NUIM HIDAYAT

In Memoriam Ustadz Abdul Qadir Djaelani

Kehidupan Prawoto Mangkusasmito pun sangat sederhana, tidak neko-neko, namun selalu memberikan perhatian kepada orang-orang dekatnya. Prawoto Mangkusasmito dan isterinya, pernah berkunjung ke rumah Abdul Qadir Djaelani yang sempit, buruk dan berada di pinggir kali, di pelosok kampung Pasar Minggu yang kumuh untuk menjenguk kadernya yang sedang sakit itu.

Abdul Qadir Djaelani sangat menghormati Prawoto Mangkusasmito karena sifatnya yang lapang dada dan terbuka menerima perbedaan pendapat ini. Selain karena sifat kebapakannya, Prawoto Mangkusasmito juga mau menghargai pendapat anak muda yang berbeda dengan pendapatnya sendiri. Misalnya pada saat Abdul Qadir Djaelani sebagai Sekjen STII mengumumkan sikap pimpinan pusat STII yang melarang anggotanya ikut pemilu 1971, dalam Training STII di Blitar, awal 1970.
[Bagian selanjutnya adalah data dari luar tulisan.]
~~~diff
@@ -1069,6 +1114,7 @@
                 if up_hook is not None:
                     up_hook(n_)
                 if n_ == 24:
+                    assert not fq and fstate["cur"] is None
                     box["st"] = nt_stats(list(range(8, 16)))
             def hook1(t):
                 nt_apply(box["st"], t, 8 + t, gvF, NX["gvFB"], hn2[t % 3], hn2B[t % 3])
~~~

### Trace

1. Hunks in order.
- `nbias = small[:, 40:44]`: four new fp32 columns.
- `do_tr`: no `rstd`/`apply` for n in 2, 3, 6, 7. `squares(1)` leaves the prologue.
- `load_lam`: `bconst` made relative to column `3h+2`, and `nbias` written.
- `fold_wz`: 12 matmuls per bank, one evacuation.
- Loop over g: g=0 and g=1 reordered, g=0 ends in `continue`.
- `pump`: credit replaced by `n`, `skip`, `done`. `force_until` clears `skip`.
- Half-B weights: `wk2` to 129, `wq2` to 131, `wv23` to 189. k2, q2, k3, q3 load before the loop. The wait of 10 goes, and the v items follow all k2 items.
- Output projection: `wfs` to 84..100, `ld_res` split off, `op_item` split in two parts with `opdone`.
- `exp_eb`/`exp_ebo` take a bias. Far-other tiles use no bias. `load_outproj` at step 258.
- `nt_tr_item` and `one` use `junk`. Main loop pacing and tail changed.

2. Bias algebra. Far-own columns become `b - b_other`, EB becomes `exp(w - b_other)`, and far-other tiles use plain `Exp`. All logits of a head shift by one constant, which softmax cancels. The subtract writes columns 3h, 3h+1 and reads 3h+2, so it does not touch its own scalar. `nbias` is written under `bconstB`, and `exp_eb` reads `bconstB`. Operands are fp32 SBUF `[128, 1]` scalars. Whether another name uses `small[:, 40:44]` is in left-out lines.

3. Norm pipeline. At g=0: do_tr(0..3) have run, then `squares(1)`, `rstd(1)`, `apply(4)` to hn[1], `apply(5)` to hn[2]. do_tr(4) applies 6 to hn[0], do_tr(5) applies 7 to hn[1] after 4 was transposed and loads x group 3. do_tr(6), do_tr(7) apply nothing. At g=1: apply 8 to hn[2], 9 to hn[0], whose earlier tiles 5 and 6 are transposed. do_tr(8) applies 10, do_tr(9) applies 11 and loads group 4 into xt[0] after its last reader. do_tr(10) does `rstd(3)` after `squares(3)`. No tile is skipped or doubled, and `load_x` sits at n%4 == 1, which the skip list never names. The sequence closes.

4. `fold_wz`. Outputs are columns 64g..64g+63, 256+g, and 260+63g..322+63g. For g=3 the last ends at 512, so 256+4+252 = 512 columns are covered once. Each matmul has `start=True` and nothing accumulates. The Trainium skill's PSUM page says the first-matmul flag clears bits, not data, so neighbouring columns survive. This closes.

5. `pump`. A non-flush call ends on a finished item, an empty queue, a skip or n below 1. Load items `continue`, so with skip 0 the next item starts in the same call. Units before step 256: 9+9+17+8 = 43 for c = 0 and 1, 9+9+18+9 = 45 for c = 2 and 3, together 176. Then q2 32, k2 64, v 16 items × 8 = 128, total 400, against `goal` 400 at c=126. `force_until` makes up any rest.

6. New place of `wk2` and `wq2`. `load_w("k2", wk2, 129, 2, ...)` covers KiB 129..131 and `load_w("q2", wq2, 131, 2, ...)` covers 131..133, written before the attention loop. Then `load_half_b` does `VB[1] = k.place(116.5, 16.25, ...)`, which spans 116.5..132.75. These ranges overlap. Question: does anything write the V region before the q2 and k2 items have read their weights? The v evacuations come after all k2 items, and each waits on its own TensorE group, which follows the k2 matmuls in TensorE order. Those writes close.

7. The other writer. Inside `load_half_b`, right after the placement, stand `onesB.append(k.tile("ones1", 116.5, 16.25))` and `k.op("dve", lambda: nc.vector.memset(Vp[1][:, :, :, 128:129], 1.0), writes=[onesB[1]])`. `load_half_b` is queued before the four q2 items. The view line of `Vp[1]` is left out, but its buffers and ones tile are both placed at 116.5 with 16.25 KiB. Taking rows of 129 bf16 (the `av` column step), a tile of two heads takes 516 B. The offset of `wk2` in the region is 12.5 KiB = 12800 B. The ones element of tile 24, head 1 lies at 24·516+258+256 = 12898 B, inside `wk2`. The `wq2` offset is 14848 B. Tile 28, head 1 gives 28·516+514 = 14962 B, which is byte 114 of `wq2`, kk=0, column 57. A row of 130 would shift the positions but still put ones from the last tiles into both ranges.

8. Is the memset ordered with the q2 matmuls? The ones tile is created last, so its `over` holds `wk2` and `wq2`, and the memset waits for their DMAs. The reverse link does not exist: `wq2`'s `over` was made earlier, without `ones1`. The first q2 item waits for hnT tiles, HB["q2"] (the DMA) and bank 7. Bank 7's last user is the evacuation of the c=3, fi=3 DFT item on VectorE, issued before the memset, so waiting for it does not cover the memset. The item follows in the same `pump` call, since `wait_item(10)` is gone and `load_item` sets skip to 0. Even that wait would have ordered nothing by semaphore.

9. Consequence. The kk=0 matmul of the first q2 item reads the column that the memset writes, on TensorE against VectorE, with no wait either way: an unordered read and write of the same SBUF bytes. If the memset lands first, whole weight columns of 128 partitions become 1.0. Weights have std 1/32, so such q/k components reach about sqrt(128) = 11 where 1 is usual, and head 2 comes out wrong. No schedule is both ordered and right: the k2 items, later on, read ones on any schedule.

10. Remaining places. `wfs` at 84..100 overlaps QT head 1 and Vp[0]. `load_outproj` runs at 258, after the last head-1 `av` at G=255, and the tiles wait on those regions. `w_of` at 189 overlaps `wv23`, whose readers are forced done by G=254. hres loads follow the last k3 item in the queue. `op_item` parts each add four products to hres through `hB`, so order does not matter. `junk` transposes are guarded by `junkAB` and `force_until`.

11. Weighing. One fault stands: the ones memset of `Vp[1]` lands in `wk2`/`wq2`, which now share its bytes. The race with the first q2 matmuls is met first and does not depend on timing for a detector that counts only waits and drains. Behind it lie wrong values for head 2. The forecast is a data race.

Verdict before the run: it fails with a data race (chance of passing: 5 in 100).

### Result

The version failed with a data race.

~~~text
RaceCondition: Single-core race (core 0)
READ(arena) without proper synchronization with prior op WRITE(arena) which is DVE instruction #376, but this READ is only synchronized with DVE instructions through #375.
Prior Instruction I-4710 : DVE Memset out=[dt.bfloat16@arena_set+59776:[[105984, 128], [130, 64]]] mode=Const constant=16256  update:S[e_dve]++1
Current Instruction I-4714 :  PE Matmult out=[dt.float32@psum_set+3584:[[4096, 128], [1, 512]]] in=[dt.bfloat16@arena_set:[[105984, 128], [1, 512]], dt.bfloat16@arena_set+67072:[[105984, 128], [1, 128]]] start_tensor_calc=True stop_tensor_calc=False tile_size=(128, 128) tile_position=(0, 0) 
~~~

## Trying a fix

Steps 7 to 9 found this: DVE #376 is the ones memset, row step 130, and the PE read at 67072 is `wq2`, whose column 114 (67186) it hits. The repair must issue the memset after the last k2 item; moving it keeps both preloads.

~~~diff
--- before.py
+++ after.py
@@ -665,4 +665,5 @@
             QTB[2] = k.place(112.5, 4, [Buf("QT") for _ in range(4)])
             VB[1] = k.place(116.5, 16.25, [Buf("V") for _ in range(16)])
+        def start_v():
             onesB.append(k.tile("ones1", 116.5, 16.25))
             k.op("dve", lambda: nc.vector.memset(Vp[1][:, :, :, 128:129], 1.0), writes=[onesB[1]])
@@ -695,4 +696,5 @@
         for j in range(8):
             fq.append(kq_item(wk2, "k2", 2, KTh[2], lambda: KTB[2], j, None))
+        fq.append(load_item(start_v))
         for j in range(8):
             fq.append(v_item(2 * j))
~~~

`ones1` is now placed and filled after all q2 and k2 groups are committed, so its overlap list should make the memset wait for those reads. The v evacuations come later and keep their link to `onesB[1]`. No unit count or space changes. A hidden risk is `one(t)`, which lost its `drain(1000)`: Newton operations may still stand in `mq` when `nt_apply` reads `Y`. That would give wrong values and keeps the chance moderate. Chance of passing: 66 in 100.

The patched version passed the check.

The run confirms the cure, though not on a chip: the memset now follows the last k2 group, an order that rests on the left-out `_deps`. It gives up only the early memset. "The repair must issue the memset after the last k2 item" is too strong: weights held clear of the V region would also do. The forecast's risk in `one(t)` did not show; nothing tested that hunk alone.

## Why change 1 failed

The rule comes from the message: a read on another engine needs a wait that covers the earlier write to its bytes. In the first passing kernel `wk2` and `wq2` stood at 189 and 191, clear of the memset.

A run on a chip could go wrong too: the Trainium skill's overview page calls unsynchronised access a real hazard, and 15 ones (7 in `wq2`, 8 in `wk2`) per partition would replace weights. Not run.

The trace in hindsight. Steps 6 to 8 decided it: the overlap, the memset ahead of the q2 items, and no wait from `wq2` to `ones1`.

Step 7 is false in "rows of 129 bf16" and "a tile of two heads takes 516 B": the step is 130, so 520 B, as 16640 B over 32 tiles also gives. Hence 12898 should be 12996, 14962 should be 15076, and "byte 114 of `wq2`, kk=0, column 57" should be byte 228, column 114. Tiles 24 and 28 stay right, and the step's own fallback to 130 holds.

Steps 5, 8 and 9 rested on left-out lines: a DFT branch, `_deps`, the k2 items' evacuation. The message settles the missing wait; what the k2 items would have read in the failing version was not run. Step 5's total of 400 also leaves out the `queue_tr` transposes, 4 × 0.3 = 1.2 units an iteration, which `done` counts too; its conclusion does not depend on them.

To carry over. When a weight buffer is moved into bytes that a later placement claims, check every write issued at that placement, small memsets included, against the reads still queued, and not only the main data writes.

Selaku pembina STII, Prawoto Mangkusasmito kemudian dimintai pendapat peserta, dan hanya berkata pendek, “Sikap STII sudah dijelaskan tadi.” Prawoto Mangkusasmito tidak mengritik, mengoreksi, apalagi marah atas keputusan itu. Padahal Prawoto Mangkusasmito dan Mohammad Natsir menyeru konstituen Masyumi untuk ikut pemilu dan memilih Parmusi.

Training STII di Blitar, adalah pertemuan terakhir Abdul Qadir Djaelani dengan Prawoto Mangkusasmito. Sebab, setelah pulang ke Jakarta sebentar, Prawoto Mangkusasmito menghadiri training STII di Banyuwangi, dan di sana pula Sang Ketua Umum Partai Masyumi Terakhir itu menghadap sang Khaliq.

+++

Karena ketajaman mulut dalam memperjuangkan Islam dan keberaniannya bersikap, Abah AQDj kenyang ditahan penguasa. Kini sang mujahid bermata tajam itu telah menghadap sang kuasa. Semoga asa dan semangatnya menjadi teladan bagi para aktifis di jaman pasca milenial ini.

Selamat jalan Abah AQDj. []

Nuim Hidayat, Penulis Buku ‘Imperialisme Baru’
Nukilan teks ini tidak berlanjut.